The LORD lift up his countenance upon thee, and give thee peace. (6:26)
My father died a soldier's death overseas before I was even in school. My mother was sick – the cancer came back again, and the doctor's said they didn't know if she had the strength to fight it off a third time. I barely managed to graduate from the Training Center, meaning that I barely managed to become a deputy at all. I had long resigned myself to the fact that there was no way that I was going to get the job that I had always dreamed of having as a little kid – I had wanted to become a Marine, to follow in the footsteps of the deceased father that I couldn't even remember. I wasn't even very good at the job that I had managed to get, although my partner, Adam Mitchell, and the two others that we worked with, Nathan Hayes and David Thomson, never said so.
The point was my life up to that point had pretty much turned out to be one big, major, unfairly hard disappointment. At only nineteen, I, the pretty much pathetic Bobby Shaw, had been ready to give up. And not just in the way that meant I would become sullen and depressed – I was already at that point – but in a big way.
Suicide. I was eighteen the first time the thought crossed my mind – the day the results of my physical told me that there was no way I would be getting into the Marines, or even the army. During the next year, the thought had kept reappearing at the particularly low points of my life. When I failed my first class at the Training Center. When Mom told me the cancer was back – and if I hadn't known that my death would've been the end of her, I really would have done it that time.
But somehow I got the feeling that my life was going to start turning around when I was first introduced to Adam Mitchell. I didn't know how – and I certainly didn't expect it to happen the way it did – but I just had the feeling that life was going to start getting better for me. And it did.

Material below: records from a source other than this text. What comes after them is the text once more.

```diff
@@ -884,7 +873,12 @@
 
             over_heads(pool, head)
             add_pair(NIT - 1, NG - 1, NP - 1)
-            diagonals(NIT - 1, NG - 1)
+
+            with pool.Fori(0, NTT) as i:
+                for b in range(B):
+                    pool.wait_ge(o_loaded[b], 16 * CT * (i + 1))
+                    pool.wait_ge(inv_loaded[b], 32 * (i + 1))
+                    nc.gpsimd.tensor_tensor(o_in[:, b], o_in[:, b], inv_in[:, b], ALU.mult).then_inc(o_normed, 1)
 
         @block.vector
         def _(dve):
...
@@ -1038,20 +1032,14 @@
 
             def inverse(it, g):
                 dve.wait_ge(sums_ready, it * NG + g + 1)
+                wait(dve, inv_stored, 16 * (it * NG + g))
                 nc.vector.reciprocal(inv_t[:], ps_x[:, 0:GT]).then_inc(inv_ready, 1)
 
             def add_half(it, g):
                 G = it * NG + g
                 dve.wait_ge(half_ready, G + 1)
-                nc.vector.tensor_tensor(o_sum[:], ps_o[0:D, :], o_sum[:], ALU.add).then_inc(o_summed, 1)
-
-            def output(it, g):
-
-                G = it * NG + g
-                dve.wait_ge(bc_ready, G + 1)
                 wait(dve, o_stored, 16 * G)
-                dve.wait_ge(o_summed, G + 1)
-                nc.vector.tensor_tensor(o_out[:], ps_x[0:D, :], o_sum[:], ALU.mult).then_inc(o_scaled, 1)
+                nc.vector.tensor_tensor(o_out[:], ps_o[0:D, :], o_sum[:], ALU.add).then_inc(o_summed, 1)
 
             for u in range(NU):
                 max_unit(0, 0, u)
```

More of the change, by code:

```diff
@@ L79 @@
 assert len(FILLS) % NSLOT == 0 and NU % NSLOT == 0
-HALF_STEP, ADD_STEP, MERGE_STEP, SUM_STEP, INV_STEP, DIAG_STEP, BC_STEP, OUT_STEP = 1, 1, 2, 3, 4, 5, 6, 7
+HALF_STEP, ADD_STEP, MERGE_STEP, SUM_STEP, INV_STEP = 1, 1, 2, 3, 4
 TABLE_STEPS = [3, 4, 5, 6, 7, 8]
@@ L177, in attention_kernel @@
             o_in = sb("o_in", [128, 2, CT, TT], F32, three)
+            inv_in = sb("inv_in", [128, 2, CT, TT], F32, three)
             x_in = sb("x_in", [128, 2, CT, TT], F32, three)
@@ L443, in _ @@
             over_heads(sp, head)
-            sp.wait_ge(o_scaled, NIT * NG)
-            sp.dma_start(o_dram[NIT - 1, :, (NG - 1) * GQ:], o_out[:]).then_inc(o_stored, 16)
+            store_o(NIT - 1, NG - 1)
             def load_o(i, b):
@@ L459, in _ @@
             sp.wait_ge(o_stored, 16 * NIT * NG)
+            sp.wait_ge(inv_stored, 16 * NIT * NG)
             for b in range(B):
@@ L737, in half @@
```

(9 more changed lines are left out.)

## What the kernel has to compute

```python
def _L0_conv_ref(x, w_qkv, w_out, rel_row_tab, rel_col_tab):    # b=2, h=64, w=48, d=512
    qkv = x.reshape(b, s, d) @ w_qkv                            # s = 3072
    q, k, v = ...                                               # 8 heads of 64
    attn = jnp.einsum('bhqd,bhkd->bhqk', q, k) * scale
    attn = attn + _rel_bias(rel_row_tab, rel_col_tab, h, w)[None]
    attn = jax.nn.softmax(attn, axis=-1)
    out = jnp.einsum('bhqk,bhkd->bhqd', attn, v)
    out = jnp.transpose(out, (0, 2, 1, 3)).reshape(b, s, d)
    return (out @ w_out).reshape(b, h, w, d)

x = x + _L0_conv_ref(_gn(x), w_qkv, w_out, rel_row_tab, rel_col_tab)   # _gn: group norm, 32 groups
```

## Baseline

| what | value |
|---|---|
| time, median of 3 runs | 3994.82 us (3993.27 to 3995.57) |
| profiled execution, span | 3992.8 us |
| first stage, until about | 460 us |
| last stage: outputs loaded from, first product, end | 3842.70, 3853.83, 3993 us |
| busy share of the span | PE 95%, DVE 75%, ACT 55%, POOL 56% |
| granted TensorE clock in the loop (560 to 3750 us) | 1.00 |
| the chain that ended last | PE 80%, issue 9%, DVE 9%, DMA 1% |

In Adam I found a confidant, a friend, and the father-figure that I had never before had. I told him about my father's death and my mother's cancer. He had prayed for her and for me right then and there and I had bowed my head and went along with him, though at the time I hadn't put much stock in religion of any sort, let alone the thought that there was a caring God somewhere who cared about my problems.
A year later though, after an extended amount of time around the Mitchells, the Hayes, the Martinez's, and the Thomson's, I found myself believing what they said about God and Christianity. That summer I took the LORD Jesus Christ as my Savior. From there on out, my life was so much better.

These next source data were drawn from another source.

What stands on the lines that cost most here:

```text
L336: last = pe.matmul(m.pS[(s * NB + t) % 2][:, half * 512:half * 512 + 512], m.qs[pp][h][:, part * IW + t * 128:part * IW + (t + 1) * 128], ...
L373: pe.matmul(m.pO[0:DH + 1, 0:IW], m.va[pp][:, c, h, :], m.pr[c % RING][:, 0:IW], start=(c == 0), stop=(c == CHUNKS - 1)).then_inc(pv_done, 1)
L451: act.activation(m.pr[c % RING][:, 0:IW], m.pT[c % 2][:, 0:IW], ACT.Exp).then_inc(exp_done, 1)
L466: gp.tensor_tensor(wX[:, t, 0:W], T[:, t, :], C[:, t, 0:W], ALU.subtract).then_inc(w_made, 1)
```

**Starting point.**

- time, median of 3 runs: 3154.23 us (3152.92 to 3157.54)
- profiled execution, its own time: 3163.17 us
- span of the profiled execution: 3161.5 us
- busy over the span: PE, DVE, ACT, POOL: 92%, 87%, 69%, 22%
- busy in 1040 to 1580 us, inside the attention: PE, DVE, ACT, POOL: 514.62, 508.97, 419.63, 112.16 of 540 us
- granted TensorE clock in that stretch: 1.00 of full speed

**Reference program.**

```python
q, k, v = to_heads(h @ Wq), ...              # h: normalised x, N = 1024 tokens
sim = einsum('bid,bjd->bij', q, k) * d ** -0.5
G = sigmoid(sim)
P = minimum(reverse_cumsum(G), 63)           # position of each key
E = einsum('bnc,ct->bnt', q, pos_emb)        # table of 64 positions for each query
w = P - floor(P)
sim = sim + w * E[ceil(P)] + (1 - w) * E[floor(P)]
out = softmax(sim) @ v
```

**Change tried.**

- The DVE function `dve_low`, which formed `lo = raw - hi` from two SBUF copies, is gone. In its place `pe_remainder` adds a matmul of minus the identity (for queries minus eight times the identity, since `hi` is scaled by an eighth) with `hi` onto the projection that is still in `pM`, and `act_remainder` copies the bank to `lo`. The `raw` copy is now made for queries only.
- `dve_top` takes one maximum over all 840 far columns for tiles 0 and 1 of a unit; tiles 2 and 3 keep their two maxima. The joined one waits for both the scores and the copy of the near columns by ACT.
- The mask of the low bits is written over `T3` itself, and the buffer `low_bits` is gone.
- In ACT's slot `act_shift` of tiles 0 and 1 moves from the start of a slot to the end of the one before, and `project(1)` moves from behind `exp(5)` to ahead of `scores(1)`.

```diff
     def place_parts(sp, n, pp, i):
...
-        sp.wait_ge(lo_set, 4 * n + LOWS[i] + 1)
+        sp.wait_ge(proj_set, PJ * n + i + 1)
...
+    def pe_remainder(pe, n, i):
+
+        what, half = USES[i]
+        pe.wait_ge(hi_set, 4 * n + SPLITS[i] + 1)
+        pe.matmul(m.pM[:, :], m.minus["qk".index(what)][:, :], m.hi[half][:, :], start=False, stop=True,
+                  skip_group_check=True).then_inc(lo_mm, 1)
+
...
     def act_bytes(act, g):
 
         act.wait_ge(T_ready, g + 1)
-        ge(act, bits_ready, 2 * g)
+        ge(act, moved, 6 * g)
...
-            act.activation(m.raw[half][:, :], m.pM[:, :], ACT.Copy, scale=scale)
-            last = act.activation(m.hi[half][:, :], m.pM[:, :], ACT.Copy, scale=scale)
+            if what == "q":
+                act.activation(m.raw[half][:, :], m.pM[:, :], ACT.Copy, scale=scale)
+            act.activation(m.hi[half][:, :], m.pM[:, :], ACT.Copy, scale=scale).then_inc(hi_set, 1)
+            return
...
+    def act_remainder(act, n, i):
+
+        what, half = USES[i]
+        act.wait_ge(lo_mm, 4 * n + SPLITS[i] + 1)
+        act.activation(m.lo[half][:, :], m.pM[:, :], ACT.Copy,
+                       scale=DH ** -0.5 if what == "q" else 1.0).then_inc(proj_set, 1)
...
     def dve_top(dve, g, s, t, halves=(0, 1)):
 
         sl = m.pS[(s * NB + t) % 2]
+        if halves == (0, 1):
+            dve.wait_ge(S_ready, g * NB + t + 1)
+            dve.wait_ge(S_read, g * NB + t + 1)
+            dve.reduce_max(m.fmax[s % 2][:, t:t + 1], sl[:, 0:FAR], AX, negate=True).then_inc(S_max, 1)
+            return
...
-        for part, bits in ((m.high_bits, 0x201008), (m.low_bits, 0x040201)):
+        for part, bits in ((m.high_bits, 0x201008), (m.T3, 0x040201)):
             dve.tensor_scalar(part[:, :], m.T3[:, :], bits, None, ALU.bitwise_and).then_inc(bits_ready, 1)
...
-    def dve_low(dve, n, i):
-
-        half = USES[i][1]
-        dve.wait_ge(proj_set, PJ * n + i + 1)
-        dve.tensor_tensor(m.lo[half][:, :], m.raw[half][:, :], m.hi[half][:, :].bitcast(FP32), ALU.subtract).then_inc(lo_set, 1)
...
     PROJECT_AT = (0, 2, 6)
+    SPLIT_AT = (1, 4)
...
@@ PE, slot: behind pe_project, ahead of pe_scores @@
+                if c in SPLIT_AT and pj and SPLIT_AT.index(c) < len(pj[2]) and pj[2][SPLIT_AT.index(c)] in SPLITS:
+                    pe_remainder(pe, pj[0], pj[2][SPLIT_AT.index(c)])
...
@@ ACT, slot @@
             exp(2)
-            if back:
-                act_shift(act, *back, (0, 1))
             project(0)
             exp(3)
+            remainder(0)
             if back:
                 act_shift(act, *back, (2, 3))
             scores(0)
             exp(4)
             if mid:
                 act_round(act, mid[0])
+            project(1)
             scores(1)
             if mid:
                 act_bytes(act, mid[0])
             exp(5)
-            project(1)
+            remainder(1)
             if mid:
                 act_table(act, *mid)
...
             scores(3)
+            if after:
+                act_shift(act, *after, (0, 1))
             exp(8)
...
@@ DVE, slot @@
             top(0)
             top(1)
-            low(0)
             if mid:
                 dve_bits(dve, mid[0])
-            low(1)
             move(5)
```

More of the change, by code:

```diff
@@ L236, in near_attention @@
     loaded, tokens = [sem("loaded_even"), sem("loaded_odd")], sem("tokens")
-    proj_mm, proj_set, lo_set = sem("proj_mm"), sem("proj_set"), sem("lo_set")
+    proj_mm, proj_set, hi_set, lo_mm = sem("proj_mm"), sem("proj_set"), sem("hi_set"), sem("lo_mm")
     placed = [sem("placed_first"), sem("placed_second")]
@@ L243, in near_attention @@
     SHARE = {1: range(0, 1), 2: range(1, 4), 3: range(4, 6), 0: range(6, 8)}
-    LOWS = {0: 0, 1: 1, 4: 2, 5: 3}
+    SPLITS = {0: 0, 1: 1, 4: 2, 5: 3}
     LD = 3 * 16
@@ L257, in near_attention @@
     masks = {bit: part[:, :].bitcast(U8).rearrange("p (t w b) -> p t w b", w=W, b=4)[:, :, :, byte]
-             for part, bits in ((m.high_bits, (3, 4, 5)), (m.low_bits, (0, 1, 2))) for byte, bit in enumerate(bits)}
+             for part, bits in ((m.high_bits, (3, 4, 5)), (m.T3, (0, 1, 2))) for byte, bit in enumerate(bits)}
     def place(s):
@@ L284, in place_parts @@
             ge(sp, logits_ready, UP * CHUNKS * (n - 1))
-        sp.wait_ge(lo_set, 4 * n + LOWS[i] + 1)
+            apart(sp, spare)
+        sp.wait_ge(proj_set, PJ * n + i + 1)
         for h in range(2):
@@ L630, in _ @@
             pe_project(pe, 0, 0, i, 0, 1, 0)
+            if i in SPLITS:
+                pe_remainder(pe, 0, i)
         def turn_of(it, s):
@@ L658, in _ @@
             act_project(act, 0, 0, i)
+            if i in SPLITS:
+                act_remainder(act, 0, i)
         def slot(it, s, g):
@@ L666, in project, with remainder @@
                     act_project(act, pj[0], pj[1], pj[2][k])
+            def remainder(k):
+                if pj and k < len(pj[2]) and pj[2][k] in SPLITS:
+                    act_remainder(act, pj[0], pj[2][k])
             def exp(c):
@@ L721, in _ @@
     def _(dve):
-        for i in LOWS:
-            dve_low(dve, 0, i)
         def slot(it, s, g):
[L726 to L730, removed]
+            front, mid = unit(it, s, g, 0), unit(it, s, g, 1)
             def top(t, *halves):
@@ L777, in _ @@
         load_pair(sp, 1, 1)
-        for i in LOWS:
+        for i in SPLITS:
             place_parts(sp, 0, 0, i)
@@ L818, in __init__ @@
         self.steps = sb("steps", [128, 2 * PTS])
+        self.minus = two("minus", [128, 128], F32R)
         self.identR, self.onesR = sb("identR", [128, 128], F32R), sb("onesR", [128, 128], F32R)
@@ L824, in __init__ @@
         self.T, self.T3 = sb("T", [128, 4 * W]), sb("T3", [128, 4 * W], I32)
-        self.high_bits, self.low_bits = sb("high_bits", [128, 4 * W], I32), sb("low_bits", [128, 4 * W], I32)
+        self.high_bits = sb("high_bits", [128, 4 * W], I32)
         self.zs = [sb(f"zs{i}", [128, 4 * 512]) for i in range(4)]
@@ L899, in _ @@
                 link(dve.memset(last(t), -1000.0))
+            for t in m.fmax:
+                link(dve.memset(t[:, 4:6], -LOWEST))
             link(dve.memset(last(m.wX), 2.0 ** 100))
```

And it became even greater when I was able to see the day that my mother was saved as well. When she finally lost her ongoing battle with the cancer two months later, I grieved, as anyone would when they lose their parent, but I found a measure of comfort in the fact that I would see her again when I reached Heaven, and in the fact that she was already there with Jesus.

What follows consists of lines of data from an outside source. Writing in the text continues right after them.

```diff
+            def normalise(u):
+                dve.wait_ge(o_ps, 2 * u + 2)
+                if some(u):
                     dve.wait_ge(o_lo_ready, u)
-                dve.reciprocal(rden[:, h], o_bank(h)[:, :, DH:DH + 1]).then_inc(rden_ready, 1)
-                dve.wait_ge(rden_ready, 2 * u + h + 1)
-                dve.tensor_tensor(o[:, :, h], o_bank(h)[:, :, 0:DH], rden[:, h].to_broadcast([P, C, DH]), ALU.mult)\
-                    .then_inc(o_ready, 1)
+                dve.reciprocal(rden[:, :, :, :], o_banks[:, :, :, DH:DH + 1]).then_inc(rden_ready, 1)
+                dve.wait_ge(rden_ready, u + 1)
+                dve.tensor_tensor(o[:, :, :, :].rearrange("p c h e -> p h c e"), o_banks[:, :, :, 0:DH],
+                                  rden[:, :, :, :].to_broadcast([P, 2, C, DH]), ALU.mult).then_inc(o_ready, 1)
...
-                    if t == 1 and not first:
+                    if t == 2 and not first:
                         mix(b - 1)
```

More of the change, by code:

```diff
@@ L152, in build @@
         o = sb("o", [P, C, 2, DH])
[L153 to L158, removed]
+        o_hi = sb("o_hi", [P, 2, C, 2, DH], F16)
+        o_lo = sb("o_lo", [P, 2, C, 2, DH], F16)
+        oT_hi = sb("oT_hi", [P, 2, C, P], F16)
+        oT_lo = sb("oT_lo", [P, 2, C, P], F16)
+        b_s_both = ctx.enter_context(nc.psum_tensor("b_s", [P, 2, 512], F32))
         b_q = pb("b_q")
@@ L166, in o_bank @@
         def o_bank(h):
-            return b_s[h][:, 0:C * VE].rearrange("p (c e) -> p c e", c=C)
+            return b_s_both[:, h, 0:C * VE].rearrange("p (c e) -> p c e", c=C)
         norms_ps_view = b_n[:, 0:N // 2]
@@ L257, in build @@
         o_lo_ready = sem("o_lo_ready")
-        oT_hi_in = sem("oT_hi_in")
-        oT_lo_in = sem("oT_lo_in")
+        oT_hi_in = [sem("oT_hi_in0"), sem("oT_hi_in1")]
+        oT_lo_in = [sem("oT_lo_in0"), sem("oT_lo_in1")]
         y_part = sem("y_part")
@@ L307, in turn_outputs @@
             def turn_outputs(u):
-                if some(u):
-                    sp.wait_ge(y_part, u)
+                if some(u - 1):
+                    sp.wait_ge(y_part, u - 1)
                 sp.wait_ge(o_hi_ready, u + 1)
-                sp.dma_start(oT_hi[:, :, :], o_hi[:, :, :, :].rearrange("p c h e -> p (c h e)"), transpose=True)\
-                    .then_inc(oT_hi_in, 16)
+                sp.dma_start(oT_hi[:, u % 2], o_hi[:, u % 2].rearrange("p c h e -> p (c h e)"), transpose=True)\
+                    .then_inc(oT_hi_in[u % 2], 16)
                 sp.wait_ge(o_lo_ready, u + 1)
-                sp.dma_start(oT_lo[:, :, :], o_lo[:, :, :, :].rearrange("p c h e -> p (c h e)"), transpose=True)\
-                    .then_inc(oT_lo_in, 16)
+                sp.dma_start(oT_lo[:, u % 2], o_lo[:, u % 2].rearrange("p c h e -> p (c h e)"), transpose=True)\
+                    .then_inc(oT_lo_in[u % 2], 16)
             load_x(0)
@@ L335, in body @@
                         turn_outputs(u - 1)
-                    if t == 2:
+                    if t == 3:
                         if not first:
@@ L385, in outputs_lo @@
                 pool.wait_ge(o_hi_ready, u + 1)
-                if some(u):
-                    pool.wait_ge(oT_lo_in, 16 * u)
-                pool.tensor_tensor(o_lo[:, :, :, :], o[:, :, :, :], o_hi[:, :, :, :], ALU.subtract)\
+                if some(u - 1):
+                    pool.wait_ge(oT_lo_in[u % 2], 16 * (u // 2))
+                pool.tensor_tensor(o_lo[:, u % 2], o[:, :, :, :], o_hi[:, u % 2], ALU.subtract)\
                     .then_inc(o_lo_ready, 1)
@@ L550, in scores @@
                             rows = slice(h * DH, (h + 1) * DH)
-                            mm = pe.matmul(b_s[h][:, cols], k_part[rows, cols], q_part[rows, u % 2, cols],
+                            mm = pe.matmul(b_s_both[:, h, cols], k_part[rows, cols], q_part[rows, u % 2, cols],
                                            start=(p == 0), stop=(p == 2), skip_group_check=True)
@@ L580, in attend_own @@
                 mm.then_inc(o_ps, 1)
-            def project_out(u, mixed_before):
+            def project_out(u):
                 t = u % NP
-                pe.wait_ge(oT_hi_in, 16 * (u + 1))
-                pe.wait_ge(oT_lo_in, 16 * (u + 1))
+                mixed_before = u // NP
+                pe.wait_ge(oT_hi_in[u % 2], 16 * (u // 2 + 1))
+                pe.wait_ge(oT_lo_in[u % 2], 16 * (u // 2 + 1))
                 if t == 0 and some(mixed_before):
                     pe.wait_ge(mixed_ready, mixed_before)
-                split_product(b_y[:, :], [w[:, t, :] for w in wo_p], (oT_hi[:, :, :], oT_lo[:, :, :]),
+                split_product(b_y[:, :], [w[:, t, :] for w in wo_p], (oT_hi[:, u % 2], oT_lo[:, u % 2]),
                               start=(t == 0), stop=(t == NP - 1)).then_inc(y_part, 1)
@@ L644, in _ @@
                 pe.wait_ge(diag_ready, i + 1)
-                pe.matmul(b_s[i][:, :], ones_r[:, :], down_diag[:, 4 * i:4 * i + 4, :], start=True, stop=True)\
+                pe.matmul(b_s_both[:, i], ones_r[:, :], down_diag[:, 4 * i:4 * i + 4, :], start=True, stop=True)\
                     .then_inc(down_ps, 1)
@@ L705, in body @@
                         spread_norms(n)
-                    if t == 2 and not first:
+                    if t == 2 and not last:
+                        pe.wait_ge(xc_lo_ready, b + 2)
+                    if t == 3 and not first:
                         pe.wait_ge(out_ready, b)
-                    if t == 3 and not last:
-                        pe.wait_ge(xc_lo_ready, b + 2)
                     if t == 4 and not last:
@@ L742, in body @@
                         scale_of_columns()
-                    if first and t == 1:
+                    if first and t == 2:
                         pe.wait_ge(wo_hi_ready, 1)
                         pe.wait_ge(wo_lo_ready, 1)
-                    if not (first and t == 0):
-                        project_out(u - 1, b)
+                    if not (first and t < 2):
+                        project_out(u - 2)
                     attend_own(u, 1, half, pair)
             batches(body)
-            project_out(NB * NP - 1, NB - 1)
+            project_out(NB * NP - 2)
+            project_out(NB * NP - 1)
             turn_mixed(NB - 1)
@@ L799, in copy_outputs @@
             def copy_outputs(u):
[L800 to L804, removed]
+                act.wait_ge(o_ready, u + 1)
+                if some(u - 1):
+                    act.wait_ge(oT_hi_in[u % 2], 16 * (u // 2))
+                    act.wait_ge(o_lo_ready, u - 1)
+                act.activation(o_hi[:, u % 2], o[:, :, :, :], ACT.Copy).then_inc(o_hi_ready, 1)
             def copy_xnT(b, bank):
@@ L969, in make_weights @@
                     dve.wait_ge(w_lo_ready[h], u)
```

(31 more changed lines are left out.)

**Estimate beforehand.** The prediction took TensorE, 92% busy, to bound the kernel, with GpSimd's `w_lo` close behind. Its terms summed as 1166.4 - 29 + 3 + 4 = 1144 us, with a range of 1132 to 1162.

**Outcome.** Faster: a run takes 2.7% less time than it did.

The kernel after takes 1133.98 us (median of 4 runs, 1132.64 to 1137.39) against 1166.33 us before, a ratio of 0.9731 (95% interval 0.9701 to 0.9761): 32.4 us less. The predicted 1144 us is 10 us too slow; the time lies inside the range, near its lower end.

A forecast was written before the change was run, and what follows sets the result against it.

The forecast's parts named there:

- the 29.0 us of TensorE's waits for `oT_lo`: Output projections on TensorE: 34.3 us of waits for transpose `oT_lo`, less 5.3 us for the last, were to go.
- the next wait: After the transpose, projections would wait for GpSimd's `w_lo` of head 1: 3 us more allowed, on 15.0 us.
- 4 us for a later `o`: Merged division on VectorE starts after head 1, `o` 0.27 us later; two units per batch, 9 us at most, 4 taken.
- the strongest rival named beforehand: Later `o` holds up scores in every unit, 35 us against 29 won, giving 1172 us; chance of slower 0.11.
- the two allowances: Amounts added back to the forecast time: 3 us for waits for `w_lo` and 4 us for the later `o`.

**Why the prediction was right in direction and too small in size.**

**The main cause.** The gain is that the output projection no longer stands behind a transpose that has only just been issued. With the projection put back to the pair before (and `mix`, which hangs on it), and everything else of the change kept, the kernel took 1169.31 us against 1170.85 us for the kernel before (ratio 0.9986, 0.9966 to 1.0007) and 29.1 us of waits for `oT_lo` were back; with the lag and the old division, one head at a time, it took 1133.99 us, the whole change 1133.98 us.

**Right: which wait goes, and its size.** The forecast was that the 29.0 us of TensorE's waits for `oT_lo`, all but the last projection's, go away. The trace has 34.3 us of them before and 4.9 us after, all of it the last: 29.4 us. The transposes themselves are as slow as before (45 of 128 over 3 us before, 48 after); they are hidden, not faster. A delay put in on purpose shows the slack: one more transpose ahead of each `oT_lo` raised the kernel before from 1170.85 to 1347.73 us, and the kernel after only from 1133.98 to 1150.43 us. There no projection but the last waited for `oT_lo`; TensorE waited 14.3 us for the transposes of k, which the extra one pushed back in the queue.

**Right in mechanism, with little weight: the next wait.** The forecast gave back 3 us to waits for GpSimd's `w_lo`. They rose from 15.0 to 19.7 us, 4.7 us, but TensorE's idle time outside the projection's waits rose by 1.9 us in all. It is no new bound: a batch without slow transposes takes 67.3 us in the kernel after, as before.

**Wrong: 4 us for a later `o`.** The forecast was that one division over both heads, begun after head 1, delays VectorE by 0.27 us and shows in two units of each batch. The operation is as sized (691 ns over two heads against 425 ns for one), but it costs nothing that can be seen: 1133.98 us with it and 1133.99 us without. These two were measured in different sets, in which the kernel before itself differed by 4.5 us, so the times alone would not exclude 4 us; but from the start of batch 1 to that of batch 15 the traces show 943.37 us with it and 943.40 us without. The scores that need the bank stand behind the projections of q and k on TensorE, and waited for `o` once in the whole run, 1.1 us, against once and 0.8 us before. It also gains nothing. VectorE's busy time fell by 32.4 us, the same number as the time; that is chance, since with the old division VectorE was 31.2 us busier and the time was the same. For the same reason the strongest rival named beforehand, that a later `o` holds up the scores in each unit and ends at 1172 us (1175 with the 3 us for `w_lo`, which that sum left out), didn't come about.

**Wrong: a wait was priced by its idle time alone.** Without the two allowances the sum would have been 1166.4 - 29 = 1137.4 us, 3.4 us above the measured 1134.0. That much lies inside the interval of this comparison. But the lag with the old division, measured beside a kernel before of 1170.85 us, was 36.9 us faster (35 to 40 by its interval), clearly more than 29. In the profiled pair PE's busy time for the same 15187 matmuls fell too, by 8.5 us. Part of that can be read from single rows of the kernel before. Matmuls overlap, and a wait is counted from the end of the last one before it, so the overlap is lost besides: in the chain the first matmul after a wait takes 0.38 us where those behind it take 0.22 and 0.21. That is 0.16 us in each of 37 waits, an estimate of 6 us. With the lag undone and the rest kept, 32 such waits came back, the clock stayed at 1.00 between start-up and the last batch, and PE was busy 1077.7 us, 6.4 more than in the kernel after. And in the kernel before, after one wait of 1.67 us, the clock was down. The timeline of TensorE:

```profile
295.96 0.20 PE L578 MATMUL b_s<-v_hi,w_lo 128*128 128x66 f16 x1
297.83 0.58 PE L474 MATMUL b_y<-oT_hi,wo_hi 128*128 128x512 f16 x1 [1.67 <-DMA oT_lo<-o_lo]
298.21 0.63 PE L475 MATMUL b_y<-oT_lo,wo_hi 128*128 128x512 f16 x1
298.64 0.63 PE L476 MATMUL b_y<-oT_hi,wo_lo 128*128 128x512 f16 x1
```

Now, with the LORD and the sheriff's deputies on my side, I was no longer suicidal. I was even at peace when things came my way because I knew that between my God and my friends, I would make it through whatever might come up in my life.
Another person in our four-guys-and-their-families group who has made my life so much better is Jade Hayes. Don't ask me how it happened, or how she lost her very smart mind long enough for it to happen, because I'm not really sure, but she and I began to date when she turned seventeen. And after four years of dating, we got married. She's everything to me now, odd couple that I know we make – Nathan was sure to point out numerous times while we were dating that he had never seen us as a couple coming. But it works, and it works well, if I may say so myself. I've never been happier.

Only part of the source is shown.